Mount Kinabalu – Introduction
SUMMIT OF BORNEO
Mt. Kinabalu, towering 4095m high above sea level and still growing 5mm a year is the defining symbol of Sabah. The spectacular jagged peaks has taken the throne as one of the tallest peaks in South East Asia.
This impressive granite mass boasts landscapes of tropical mountain forest and rich sub-alpine vegetations, also a plethora of plant-life. It’s an exciting and exhilarating climb for both seasoned climbers and first-time hikers.
In 2000, Mount Kinabalu was included in UNESCO’s World Heritage List to preserve and protect its natural heritage. It also has been designed as a Centre of Plant Diversity for South East Asia.
There are many ways to unlock your Mount Kinabalu Climb achievement. Many options for the Two Days One Night climb, in which the first day boils down to a night’s stay in a cabin 11,000 feet above sea level before taking on the summit at 2:30am the next day, where you will be rendered speechless by a glorious sunrise.
Or rather, the Three Days Two Nights climb allows you to acclimatize and spend some leisurely time at Kinabalu Park where you can go for short hikes as a little prep-up.
If you feel like taking adventure to whole new level on your descend, you can also experience the Mountain Torq, the world’s highest and Asia’s first Via Ferrata or ‘iron road’ at 3,200m to 3,800m above sea level. Get to know the hidden plateaus of Mt.

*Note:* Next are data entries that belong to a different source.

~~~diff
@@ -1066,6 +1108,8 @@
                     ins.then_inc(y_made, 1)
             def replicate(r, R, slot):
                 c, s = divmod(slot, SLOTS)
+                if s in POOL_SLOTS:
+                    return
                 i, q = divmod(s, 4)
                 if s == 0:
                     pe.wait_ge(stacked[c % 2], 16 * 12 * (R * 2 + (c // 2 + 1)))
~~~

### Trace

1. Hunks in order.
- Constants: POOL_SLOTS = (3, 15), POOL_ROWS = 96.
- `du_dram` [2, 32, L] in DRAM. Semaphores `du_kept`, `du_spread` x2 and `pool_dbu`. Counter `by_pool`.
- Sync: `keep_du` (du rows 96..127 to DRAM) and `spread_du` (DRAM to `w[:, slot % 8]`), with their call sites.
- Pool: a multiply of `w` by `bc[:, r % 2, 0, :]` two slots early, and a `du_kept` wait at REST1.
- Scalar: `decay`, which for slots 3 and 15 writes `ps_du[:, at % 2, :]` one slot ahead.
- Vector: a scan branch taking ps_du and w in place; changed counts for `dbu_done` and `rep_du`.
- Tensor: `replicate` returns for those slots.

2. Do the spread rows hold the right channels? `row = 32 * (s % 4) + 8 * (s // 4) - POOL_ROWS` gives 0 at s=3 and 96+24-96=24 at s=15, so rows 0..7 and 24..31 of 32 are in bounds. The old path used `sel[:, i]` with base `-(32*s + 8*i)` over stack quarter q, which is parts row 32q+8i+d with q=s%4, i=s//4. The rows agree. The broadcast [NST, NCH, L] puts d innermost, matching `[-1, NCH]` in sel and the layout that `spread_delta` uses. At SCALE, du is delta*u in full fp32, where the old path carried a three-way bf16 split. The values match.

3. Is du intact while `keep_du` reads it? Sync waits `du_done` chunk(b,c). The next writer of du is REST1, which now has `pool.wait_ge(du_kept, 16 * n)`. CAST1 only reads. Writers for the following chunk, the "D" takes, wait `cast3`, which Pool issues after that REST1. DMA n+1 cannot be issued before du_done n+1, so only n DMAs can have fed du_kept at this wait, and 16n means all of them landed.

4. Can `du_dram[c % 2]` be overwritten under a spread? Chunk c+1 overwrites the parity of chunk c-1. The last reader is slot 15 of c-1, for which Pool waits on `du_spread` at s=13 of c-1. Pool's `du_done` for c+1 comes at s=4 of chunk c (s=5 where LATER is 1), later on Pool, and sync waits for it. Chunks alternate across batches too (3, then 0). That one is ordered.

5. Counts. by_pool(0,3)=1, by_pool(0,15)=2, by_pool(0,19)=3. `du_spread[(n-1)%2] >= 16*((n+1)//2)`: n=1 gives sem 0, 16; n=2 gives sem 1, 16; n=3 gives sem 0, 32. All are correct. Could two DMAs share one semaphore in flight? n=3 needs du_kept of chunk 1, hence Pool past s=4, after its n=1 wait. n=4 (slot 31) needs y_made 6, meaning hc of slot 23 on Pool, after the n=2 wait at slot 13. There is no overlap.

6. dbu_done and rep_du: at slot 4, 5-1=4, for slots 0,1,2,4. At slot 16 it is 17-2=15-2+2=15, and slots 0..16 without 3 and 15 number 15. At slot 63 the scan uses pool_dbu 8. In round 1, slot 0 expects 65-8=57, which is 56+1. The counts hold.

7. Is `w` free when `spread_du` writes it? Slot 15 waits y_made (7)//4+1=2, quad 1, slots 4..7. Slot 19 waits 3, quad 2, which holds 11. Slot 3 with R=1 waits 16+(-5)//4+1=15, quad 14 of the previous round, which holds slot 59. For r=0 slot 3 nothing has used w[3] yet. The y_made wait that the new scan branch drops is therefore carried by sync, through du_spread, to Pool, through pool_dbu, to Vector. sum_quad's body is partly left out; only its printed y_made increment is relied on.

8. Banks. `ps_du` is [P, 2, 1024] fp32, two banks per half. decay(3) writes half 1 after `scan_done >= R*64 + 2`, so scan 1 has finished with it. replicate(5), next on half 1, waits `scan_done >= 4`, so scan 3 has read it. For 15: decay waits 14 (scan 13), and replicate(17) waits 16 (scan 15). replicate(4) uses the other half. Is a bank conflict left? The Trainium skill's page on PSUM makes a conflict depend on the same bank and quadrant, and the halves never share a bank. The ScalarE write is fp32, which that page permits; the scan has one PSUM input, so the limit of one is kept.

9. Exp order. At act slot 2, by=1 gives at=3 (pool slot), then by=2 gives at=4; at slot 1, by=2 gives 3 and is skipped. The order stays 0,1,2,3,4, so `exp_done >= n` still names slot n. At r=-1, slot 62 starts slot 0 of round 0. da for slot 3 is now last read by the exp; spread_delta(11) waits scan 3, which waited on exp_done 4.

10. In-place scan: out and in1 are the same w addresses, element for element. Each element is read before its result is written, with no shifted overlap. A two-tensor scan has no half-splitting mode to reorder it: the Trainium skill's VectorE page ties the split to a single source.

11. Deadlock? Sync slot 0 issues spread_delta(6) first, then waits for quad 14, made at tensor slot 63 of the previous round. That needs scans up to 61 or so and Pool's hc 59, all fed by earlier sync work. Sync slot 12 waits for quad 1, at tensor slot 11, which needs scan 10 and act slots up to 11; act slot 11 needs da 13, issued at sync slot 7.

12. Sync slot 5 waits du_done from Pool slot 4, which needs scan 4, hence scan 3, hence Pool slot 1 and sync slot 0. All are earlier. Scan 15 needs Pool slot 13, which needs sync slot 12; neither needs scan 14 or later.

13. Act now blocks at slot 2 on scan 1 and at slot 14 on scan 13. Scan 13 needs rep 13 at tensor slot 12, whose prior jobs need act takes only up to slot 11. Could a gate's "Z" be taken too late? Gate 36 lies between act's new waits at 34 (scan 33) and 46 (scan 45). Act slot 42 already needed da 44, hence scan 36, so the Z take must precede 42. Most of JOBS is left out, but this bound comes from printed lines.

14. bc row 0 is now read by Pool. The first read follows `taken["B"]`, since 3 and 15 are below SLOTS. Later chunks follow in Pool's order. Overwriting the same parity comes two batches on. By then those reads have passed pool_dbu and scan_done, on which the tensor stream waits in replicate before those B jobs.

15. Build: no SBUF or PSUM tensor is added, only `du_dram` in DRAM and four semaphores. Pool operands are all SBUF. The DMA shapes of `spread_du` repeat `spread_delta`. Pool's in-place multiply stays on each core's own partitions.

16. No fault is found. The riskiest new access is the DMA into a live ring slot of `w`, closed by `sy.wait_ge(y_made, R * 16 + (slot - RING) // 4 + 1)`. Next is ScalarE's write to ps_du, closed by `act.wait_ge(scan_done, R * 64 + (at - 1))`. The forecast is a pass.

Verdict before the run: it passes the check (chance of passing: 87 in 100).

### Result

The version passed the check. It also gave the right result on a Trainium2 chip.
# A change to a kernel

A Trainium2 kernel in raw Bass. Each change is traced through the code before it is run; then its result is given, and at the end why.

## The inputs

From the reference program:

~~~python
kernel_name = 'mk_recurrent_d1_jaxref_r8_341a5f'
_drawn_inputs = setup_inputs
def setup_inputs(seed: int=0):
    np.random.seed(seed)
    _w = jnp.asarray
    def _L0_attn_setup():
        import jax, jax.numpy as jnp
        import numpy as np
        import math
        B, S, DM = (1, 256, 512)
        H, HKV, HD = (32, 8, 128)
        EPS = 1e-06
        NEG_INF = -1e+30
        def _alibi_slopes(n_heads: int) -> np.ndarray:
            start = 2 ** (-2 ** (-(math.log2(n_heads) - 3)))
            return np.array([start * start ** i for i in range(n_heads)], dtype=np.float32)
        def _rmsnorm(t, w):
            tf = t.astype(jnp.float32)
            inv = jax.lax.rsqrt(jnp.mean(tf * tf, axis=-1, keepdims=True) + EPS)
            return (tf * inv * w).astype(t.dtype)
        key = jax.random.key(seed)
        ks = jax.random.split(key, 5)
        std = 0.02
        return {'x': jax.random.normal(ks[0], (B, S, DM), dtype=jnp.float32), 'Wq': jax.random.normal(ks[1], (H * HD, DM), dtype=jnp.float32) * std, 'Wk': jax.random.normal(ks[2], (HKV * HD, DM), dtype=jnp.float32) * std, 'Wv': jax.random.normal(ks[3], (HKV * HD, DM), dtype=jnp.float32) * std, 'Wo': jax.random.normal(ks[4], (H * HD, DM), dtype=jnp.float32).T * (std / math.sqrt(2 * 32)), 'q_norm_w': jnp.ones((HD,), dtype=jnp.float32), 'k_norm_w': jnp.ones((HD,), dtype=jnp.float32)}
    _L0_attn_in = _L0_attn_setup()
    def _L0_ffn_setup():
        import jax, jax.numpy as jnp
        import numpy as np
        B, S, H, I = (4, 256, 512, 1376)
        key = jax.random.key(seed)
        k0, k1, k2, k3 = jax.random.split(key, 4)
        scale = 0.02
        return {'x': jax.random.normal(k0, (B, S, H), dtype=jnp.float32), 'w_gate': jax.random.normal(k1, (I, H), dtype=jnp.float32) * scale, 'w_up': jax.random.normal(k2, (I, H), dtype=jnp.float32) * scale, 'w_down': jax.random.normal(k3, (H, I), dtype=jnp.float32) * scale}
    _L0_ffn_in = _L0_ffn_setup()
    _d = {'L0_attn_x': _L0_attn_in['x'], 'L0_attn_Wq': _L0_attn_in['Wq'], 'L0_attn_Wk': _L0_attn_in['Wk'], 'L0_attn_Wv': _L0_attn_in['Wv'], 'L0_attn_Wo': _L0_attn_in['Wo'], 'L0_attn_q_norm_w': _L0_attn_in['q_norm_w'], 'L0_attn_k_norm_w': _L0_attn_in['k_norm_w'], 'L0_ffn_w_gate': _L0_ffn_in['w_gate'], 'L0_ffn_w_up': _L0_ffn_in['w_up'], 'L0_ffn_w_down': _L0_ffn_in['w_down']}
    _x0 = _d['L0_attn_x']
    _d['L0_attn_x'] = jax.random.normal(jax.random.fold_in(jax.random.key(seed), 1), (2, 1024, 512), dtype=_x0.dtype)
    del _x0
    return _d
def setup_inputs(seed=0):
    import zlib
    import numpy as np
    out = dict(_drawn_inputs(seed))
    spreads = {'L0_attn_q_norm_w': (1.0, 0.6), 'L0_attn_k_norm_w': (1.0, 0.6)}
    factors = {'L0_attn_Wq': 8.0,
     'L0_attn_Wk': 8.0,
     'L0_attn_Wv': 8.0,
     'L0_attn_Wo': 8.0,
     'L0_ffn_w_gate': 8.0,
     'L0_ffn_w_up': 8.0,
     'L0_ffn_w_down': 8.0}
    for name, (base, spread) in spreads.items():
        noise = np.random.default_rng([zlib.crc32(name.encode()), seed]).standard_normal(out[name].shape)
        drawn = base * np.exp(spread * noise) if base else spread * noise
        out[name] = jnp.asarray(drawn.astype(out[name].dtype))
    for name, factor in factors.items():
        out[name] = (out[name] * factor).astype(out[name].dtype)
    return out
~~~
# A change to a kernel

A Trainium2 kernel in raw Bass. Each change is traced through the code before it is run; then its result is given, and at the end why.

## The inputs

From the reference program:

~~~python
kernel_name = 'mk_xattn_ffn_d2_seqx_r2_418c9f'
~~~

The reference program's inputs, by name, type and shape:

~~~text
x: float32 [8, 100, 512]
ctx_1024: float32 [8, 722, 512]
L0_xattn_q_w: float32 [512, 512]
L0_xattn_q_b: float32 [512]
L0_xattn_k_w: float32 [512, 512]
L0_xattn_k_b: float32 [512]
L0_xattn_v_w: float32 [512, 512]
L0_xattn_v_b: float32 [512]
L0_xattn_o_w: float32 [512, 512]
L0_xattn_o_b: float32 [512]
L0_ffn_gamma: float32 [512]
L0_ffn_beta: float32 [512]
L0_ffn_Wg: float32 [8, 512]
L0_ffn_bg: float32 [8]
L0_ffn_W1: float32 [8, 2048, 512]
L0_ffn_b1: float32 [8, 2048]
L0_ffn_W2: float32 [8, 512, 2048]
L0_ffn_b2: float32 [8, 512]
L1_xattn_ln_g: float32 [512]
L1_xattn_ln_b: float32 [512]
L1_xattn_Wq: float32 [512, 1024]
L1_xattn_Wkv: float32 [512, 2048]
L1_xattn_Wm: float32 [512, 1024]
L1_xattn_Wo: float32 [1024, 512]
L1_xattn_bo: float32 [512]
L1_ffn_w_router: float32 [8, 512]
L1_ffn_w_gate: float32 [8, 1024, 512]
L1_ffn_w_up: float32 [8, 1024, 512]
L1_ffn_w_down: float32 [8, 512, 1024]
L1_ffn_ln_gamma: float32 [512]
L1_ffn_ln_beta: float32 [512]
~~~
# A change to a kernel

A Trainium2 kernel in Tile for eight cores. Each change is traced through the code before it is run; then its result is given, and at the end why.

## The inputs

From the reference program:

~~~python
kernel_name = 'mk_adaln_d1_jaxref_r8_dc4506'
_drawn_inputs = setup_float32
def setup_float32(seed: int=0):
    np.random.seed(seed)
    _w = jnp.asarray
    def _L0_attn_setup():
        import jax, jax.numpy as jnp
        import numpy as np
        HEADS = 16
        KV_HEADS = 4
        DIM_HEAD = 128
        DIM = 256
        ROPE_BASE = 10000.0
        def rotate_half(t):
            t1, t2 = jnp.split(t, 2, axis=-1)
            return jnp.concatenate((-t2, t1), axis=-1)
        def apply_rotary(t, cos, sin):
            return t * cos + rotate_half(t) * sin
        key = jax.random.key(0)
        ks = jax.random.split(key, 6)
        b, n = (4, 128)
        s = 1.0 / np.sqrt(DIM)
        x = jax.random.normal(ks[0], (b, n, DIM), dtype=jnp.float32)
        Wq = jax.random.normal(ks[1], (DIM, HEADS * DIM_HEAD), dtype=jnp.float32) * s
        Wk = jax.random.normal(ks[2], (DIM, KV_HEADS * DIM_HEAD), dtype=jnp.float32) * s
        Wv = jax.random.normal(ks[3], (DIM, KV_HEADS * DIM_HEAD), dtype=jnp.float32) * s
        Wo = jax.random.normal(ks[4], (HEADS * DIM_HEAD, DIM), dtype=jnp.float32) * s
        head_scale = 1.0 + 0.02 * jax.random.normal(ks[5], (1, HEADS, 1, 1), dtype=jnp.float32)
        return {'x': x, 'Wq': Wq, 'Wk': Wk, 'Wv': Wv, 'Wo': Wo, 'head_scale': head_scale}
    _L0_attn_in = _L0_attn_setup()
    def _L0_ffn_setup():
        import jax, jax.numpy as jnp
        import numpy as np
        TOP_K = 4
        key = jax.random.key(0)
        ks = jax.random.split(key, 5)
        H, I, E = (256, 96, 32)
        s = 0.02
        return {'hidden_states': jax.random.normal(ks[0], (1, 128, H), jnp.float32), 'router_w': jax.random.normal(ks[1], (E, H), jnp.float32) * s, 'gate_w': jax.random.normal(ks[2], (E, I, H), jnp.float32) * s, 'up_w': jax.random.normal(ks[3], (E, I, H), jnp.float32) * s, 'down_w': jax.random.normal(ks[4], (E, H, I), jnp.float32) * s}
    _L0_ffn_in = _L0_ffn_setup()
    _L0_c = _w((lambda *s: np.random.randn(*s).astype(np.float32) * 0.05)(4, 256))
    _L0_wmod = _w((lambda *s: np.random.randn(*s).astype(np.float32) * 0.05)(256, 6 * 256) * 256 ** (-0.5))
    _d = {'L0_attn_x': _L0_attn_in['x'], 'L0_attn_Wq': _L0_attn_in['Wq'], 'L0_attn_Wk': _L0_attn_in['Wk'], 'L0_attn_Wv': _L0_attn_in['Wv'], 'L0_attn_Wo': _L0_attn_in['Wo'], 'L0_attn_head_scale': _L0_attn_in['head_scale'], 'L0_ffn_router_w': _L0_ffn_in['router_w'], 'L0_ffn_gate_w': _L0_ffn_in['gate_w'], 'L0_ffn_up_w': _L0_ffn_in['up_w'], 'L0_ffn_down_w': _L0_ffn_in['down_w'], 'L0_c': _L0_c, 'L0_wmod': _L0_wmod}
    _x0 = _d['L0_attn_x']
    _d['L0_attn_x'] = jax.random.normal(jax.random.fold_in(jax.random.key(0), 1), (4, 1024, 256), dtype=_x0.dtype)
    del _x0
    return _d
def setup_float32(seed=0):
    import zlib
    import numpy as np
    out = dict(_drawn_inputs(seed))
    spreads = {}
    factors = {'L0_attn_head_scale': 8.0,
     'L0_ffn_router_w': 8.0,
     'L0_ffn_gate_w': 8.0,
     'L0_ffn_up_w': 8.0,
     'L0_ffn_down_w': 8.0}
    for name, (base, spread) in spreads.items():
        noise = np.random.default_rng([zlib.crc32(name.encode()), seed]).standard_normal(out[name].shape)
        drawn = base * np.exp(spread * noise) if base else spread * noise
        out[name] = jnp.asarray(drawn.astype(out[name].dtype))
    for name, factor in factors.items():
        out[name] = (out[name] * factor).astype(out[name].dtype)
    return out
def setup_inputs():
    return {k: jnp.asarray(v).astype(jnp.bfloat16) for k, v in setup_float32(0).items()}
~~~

Kinabalu through the various routes on the northern rock faces consisting of a ‘trail’ that is made up of iron rungs, palettes, cables and rails. Depending on the preferred difficulty level, visitors can enroll in various activities such as the intro to single pitch or multi pitch sports climbing, intro to rappelling (abseiling) and introduction to rope ascending.
Kinabalu Park marks Malaysia’s first UNESCO World Heritage Site. The park plays host to the 140 million year old rainforest stretching across Borneo. It is also righteous in its role as one of the most important biological sites in the world with more than 4,500 species of flora and fauna, including 326 bird and around 100 mammal species.
One can be easily acquainted with the plethora of flamboyant plant-life at the Kinabalu Park Botanical Gardens. Or perhaps get on the Rainforest Canopy Walk that suspended 43meters above the lush forest to get a better view of the ancient eco-system.
Mount Kinabalu is wreathed in enthralling local legends and folklore. Among numerous variations of the legend, it is believed that a long time ago, a dragon resided in the summit of Mount Kinabalu. The ferocious creature possessed a magical jewel where many had embarked on a seemingly impossible mission to get hold of the treasure, including a large number of Chinese soldiers. Unfortunately many had died in the attempt. As result of the fatal pursuit, many Chinese women became widows. Hence the name Kinabalu was created, which translates into “Chinese widow”.
Another folklore tells that the name ‘Kinabalu’ derives from the Kadazan words, Aki Nabalu, meaning the revered place of the dead’. The local Kadazan people believe that spirits dwell on the mountain top.